Некоторые неофиты проснулись, некоторые нет. Кристина хватает меня за руку и тащит прочь из спальни. Я бегу босиком по каменному полу, смаргивая пелену с глаз, мои руки и ноги все еще тяжелые ото сна. Случилось что-то ужасное. Я чувствую это с каждым ударом сердца. «Это насчет Ала».
Мы бежим через дно Ямы, и Кристина останавливается. На уступе собралась толпа, но люди стоят в нескольких футах друг от друга, так что мне удается проскользнуть мимо Кристины, обогнуть высокого мужчину средних лет и оказаться впереди.
Двое мужчин стоят у самого обрыва и поднимают что-то на веревках. Оба хрипят от натуги, откидываются назад – веревки скользят по перилам – и наклоняются вперед, чтобы перехватить в новом месте. Над уступом появляется что-то большое и темное, и несколько лихачей бросаются вперед, чтобы помочь его вытащить.
Нечто с грохотом падает на дно Ямы. Бледная рука, раздутая от воды, шлепает по камню. Труп. Кристина тесно прижимается ко мне, цепляясь за руку. Она утыкается лицом мне в плечо и всхлипывает, но я не могу отвести глаз. Мужчины переворачивают труп, и его голова падает набок.
Открытые пустые глаза. Темные. Кукольные. Круто изогнутый нос, узкая переносица, круглый кончик. Синие губы. Лицо не человека, но наполовину мертвеца, наполовину неведомой твари. Мои легкие горят, я хрипло вдыхаю. «Ал».
– Один из неофитов, – произносит голос за спиной. – Что случилось?
– То же, что и каждый год, – отвечает другой голос. – Спрыгнул с обрыва.
– Полегче. Может, это просто несчастный случай.
– Его нашли на середине пропасти. По-твоему, он наступил на шнурок и… вуаля, споткнулся и пролетел пятнадцать футов?
Пальцы Кристины все сильнее и сильнее впиваются мне в руку. Надо сказать ей, чтобы прекратила, – становится больно. Кто-то опускается на колени рядом с Алом и закрывает ему глаза. Наверное, чтобы казалось, будто он спит. Глупо. Почему люди притворяются, что смерть – это сон? Это не сон. Не сон.
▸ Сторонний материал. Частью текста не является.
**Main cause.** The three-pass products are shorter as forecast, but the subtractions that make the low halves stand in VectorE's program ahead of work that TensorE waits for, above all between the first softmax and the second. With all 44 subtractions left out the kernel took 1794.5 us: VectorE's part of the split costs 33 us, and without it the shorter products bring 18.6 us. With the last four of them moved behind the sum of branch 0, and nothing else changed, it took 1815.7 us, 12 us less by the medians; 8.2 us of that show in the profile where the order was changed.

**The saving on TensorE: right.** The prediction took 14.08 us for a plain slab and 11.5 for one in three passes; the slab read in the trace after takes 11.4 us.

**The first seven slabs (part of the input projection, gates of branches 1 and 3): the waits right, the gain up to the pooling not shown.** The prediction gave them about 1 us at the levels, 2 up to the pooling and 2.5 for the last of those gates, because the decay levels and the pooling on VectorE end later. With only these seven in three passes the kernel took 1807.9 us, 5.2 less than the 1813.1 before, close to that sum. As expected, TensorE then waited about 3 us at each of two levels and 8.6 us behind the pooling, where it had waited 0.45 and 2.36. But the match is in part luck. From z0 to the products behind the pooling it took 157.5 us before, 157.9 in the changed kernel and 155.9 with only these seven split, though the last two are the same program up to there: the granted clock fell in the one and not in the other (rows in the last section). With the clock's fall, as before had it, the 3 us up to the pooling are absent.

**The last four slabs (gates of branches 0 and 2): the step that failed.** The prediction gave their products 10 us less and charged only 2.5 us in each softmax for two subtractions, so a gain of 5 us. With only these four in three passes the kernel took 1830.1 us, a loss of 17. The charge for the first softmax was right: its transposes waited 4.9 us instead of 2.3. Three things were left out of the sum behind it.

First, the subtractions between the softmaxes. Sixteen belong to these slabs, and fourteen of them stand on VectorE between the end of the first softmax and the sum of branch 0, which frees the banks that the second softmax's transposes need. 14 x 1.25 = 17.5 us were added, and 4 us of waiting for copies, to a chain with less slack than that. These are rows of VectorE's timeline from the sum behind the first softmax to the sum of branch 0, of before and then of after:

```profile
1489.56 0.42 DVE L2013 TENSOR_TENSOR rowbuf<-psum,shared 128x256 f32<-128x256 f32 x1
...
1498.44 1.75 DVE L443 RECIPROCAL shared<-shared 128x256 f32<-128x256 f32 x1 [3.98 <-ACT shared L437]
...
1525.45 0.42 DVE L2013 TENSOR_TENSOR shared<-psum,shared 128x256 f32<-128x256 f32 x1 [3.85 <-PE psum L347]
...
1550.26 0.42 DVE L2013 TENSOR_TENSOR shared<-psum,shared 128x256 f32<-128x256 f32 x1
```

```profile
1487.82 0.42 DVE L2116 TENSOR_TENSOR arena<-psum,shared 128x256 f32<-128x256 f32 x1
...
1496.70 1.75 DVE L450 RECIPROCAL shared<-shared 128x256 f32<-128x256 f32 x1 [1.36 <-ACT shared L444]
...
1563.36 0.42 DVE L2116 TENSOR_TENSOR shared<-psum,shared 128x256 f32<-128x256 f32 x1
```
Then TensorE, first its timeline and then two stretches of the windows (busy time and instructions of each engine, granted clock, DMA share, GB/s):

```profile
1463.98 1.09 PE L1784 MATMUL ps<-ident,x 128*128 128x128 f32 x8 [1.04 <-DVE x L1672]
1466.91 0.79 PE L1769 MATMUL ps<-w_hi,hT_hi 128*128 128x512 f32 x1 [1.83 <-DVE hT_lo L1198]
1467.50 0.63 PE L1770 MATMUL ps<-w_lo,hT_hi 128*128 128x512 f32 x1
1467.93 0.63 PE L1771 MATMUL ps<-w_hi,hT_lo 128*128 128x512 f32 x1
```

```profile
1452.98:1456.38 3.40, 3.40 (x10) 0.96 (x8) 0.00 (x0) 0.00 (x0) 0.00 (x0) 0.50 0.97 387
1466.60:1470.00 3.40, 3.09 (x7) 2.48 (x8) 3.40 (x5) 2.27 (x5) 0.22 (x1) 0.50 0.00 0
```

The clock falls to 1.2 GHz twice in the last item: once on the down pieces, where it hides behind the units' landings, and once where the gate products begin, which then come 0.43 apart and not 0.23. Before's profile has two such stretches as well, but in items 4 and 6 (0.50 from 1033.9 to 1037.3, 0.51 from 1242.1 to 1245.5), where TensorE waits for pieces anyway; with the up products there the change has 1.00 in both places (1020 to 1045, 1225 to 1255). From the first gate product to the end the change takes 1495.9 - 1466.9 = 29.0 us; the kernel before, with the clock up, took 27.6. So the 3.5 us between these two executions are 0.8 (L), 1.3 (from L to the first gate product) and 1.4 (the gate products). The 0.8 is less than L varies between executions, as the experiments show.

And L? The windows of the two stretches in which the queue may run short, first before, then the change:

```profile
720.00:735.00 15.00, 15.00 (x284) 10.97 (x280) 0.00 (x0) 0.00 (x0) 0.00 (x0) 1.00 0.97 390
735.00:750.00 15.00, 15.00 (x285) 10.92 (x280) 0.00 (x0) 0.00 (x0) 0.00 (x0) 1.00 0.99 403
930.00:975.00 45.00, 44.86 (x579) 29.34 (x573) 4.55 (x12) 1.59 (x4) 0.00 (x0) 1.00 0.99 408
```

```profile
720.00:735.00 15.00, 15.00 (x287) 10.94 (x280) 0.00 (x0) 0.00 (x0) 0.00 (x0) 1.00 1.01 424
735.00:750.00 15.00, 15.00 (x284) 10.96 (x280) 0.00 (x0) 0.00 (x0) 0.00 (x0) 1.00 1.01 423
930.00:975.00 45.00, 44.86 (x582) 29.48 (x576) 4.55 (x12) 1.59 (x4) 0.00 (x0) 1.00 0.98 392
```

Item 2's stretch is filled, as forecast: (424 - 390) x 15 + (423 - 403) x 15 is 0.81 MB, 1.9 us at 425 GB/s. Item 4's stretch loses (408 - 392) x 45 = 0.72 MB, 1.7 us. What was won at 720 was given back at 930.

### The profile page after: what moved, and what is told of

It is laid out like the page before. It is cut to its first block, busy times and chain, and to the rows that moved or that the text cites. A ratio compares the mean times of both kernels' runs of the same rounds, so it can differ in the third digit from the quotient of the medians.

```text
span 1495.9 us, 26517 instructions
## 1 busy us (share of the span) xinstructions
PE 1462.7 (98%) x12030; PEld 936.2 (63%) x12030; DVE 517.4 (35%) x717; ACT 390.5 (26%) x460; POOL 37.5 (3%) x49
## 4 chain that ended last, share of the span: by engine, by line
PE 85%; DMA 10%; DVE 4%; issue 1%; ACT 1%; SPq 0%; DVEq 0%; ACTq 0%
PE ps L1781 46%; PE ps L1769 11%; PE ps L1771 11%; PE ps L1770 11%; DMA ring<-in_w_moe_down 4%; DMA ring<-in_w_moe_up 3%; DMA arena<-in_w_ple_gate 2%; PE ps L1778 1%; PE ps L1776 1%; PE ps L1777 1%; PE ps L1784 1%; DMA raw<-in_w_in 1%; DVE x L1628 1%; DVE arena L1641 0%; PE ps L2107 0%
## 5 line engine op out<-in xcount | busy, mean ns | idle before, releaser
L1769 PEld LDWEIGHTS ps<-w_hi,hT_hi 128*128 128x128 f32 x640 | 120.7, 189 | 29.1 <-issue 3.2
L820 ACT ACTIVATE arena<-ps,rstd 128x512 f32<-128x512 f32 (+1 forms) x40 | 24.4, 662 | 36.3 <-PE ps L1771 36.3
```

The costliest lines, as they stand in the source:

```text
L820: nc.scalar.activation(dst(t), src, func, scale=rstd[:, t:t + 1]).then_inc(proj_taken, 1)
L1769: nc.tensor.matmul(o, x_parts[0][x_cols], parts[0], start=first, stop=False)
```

Что-то внутри меня рушится. Грудь теснит, душит, нет сил дышать. Я опускаюсь на землю и тащу Кристину за собой. Камни под коленями жесткие. Я что-то слышу, тень звука. Рыдания Ала, его крики по ночам. Надо было догадаться. По-прежнему не могу дышать. Прижимаю обе ладони к груди и раскачиваюсь назад и вперед, чтобы ослабить напряжение.
Моргнув, я вижу макушку Ала, несущего меня на спине в столовую. Подскакиваю в такт его шагам. Он большой, теплый и неуклюжий. Был большим, теплым и неуклюжим. Вот что такое смерть – переход на прошедшее время.